Exact Duration : specify the target length; token‑count encoding yields an error rate below 0.02 %.
Natural‑Language Emotion Prompt : describe emotions such as "fear" or "surprise" and the model generates speech with the corresponding affect.
Multi‑Modal Emotion Input : reference audio, emotion vectors, or natural‑language description.
Bilingual Support : trained on 55 k h of data (30 k h Chinese, 25 k h English).

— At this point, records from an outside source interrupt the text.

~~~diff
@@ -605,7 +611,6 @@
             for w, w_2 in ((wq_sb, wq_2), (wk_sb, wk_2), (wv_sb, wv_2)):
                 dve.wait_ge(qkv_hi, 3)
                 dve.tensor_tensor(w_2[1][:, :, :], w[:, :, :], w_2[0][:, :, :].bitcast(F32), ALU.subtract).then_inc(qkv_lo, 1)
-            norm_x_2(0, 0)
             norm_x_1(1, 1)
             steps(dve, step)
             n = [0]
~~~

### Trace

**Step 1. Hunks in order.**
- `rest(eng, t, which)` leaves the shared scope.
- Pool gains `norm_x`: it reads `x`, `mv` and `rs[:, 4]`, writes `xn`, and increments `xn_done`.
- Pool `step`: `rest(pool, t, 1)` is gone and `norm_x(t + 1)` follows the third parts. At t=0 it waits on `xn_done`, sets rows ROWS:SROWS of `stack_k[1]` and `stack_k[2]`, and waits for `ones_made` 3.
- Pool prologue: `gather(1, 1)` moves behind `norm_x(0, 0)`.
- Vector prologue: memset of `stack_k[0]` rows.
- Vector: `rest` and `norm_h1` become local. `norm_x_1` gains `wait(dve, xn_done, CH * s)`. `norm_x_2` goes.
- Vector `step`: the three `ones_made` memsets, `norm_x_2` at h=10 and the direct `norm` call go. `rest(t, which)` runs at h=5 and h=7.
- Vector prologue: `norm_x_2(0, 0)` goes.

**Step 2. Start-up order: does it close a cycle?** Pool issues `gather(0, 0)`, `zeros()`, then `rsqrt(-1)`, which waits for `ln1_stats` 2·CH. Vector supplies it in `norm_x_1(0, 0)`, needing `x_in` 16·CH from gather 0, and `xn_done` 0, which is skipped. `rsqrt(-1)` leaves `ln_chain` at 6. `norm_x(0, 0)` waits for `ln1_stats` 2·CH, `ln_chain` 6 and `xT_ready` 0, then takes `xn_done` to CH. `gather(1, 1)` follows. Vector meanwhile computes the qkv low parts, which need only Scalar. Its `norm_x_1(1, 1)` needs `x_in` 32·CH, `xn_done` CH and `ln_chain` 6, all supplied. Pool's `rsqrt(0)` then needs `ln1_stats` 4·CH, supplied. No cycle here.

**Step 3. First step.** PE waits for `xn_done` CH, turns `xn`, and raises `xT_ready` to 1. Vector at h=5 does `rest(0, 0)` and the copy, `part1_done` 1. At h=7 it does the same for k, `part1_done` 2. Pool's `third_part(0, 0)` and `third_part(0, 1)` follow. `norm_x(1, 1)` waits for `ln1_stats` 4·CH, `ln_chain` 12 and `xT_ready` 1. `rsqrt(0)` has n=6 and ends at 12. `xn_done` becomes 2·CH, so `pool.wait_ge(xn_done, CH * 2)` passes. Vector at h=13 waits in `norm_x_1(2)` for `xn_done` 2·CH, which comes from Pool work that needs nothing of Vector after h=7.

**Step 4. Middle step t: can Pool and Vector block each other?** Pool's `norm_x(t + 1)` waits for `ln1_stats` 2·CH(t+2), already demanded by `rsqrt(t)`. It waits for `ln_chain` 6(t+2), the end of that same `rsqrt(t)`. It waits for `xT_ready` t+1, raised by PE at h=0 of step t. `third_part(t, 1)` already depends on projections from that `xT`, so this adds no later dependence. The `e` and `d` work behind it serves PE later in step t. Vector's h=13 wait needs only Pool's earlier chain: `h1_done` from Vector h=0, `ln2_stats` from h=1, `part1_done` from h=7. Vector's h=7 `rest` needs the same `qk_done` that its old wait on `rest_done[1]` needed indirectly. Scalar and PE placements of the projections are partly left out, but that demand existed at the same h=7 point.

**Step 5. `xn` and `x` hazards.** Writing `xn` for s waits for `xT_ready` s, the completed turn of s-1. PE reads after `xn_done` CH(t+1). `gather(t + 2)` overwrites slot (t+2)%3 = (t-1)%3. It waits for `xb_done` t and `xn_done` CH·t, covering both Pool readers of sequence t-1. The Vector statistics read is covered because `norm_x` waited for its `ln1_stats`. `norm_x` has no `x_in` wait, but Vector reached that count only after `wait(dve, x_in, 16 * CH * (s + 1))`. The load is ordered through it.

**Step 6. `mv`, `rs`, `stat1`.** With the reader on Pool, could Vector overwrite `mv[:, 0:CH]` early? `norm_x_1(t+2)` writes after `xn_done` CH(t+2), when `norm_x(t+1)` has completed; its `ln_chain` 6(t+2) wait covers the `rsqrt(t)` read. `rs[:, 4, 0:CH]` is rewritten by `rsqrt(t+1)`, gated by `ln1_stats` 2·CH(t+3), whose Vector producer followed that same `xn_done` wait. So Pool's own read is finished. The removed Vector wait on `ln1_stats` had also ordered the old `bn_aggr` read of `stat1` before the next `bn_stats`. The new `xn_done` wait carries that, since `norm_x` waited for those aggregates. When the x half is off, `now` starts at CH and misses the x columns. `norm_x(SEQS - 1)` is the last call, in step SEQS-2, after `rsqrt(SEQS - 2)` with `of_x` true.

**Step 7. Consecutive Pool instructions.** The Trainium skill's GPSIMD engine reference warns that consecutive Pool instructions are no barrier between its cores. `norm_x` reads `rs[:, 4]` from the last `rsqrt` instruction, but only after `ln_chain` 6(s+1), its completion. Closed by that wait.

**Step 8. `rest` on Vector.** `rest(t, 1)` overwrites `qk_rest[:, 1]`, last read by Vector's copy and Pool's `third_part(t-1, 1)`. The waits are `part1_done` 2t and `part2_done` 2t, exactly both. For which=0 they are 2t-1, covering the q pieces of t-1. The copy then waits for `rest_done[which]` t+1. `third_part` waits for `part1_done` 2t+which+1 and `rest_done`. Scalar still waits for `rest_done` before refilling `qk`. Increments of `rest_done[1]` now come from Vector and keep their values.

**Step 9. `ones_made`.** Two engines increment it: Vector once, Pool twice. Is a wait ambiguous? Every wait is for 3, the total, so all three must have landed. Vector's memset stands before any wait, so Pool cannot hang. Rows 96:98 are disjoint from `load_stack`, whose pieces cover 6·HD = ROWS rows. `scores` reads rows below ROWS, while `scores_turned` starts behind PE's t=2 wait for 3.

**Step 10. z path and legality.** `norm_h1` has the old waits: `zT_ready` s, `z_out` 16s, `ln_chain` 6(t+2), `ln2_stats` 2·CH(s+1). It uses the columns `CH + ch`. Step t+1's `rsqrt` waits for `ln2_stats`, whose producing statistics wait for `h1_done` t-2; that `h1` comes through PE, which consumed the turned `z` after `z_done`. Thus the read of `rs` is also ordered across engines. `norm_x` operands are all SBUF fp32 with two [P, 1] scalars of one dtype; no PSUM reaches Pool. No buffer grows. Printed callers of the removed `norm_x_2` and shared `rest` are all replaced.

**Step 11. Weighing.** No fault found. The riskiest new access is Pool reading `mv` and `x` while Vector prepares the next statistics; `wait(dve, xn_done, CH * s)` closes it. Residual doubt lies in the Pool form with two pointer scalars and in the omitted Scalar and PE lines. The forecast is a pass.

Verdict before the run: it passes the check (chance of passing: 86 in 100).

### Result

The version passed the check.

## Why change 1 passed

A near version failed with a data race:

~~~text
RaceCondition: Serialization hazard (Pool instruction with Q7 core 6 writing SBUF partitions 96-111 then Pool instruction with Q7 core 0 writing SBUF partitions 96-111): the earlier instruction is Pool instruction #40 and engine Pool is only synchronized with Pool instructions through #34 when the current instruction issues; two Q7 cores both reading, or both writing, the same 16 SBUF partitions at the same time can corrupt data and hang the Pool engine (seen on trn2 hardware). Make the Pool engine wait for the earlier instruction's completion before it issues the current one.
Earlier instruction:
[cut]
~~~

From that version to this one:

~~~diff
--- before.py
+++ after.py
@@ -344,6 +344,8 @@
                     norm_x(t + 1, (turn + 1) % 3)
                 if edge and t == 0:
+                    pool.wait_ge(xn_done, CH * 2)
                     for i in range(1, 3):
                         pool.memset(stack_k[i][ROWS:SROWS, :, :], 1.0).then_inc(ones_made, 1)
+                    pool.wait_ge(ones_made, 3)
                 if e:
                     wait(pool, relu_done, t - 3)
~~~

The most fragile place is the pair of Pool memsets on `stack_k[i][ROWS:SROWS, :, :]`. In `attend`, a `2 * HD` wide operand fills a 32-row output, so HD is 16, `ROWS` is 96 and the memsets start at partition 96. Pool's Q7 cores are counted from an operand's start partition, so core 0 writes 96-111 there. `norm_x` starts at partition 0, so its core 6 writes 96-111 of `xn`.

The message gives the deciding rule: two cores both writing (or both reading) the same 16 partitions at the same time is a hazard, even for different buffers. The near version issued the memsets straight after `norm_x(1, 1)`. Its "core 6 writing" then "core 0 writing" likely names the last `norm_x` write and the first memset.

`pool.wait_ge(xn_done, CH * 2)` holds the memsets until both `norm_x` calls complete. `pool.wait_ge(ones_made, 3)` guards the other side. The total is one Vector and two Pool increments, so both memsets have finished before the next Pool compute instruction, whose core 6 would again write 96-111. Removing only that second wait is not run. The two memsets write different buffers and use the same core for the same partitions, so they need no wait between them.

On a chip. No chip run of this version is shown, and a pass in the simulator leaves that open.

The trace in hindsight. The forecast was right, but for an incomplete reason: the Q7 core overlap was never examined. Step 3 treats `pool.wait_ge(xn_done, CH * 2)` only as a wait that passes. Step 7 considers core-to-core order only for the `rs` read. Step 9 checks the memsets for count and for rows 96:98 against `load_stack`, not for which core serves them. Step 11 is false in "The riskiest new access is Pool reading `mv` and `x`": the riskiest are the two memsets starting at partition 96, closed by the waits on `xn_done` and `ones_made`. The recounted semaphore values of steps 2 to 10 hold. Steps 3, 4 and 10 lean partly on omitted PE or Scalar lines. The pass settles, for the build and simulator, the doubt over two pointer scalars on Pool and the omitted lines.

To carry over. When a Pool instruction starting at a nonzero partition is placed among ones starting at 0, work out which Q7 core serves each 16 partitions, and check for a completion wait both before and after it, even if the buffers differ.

Open‑Source Commercial License : Apache 2.0, code and weights publicly available.
Architecture
The system consists of three modules:
Text‑to‑Semantic (T2S) : an autoregressive Transformer that converts text to semantic tokens. A length‑encoding mechanism embeds the desired token count, enabling the model to generate a predetermined number of tokens. Random token zero‑out is applied with 30 % probability; a free‑generation mode is also supported.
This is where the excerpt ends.